■ Try it:
Please list all lines of the material below in which the string "does" occurs.

■ Material for this exercise:
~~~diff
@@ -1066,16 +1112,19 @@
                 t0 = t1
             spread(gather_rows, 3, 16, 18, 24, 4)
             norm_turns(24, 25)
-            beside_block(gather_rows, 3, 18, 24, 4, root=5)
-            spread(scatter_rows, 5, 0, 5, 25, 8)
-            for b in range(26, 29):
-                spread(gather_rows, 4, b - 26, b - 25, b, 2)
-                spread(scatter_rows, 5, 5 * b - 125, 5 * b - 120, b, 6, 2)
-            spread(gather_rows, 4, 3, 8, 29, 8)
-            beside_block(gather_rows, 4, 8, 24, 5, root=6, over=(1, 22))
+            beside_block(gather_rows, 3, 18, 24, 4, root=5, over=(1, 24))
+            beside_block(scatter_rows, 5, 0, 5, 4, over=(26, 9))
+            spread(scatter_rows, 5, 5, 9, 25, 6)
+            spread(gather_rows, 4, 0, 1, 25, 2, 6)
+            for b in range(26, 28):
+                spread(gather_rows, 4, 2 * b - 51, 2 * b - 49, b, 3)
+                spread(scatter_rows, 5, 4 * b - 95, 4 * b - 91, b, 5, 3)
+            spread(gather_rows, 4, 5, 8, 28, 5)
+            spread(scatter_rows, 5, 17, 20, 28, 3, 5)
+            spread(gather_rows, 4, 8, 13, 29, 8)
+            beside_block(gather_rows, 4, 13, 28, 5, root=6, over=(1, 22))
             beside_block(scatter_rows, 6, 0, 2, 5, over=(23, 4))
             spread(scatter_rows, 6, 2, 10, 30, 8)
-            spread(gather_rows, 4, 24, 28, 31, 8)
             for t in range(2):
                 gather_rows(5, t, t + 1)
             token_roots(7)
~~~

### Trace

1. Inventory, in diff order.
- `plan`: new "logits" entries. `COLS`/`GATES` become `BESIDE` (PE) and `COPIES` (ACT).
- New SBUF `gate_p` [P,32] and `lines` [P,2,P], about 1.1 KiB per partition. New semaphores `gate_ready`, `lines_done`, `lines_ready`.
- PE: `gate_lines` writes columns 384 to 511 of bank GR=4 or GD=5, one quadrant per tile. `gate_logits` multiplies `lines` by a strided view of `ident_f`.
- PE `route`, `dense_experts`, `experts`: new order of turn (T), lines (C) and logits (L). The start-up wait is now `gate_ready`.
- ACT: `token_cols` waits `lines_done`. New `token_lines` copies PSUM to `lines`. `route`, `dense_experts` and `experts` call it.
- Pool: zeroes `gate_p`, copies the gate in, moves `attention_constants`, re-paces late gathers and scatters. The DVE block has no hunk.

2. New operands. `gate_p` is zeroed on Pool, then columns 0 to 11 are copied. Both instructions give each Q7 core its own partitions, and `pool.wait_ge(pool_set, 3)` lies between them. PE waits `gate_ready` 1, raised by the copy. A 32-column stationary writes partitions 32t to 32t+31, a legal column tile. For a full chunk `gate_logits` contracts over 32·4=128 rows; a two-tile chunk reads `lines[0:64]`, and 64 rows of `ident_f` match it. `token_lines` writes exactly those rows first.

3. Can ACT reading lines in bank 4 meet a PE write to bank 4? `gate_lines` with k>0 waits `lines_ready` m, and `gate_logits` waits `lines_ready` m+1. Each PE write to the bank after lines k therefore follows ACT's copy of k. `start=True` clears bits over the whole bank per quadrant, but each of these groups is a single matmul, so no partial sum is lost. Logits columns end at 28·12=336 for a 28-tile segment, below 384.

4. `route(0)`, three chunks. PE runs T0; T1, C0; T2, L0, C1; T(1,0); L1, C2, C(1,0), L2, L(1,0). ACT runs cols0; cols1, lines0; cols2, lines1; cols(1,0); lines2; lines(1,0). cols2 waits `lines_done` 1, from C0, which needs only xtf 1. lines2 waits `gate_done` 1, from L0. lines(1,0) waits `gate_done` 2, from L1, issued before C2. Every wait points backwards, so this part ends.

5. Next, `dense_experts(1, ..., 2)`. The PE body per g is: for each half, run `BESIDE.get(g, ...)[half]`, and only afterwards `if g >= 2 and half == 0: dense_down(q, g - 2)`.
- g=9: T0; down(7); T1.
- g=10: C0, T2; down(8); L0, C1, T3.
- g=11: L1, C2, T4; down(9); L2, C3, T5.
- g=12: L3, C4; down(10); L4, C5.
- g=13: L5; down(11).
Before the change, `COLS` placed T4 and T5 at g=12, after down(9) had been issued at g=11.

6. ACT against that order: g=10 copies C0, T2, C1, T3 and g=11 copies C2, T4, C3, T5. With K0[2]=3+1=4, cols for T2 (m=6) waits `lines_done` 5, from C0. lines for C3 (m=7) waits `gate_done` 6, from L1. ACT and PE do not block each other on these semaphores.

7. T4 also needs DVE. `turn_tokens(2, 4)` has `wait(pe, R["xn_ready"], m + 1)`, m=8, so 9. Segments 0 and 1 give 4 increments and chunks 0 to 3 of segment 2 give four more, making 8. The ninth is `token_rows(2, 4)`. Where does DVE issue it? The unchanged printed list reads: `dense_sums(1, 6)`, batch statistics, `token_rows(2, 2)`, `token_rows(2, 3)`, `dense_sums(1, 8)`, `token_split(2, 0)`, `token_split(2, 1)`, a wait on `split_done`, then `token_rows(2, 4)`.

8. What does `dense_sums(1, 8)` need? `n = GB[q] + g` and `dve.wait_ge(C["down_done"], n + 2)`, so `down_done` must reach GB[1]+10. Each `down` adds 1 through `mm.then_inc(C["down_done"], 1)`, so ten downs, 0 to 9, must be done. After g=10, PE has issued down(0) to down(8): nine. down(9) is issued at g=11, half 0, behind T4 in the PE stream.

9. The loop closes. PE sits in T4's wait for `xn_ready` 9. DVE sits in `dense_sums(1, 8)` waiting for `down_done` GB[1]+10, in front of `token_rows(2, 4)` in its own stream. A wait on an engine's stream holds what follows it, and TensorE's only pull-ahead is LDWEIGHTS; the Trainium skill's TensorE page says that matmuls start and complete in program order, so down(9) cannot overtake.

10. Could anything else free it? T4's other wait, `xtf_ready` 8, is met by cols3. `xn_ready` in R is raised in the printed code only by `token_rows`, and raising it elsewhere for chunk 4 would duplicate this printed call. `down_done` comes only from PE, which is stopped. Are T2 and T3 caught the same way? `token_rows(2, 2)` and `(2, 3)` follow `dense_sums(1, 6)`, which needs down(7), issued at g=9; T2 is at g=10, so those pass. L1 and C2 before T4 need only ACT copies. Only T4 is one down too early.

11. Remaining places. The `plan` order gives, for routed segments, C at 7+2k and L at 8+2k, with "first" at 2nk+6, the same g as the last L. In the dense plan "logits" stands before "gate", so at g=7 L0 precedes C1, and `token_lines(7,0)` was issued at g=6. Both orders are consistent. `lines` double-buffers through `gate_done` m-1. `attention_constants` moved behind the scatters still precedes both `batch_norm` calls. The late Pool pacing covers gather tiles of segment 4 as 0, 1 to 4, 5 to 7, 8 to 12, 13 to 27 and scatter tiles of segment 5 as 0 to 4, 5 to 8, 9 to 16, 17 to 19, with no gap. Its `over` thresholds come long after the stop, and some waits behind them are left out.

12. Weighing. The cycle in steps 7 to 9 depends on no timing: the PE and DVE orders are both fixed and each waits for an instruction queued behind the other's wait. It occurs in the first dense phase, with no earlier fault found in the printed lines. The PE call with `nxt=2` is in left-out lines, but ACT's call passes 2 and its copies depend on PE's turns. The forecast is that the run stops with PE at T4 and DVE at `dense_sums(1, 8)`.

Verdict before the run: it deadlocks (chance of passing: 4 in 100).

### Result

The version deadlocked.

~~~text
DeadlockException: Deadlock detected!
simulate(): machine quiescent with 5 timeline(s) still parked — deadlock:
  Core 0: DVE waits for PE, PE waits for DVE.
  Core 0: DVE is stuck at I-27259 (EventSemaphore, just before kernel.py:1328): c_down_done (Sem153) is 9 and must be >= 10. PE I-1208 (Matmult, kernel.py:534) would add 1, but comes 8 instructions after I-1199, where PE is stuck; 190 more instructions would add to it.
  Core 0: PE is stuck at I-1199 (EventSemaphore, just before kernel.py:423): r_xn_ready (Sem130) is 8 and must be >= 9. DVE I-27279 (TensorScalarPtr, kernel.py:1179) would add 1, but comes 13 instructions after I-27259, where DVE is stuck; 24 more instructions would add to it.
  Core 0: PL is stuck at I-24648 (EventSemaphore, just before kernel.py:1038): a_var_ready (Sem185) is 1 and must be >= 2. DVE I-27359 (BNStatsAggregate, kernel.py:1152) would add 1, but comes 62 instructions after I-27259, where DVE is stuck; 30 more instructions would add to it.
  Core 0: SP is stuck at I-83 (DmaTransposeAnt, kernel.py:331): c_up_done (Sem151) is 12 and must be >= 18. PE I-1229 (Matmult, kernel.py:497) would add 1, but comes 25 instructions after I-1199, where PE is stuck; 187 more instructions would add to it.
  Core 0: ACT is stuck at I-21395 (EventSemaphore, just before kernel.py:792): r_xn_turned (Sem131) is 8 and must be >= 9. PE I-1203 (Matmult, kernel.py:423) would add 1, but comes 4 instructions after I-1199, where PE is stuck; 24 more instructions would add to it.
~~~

■ Result:
7. T4 also needs DVE. `turn_tokens(2, 4)` has `wait(pe, R["xn_ready"], m + 1)`, m=8, so 9. Segments 0 and 1 give 4 increments and chunks 0 to 3 of segment 2 give four more, making 8. The ninth is `token_rows(2, 4)`. Where does DVE issue it? The unchanged printed list reads: `dense_sums(1, 6)`, batch statistics, `token_rows(2, 2)`, `token_rows(2, 3)`, `dense_sums(1, 8)`, `token_split(2, 0)`, `token_split(2, 1)`, a wait on `split_done`, then `token_rows(2, 4)`.
8. What does `dense_sums(1, 8)` need? `n = GB[q] + g` and `dve.wait_ge(C["down_done"], n + 2)`, so `down_done` must reach GB[1]+10. Each `down` adds 1 through `mm.then_inc(C["down_done"], 1)`, so ten downs, 0 to 9, must be done. After g=10, PE has issued down(0) to down(8): nine. down(9) is issued at g=11, half 0, behind T4 in the PE stream.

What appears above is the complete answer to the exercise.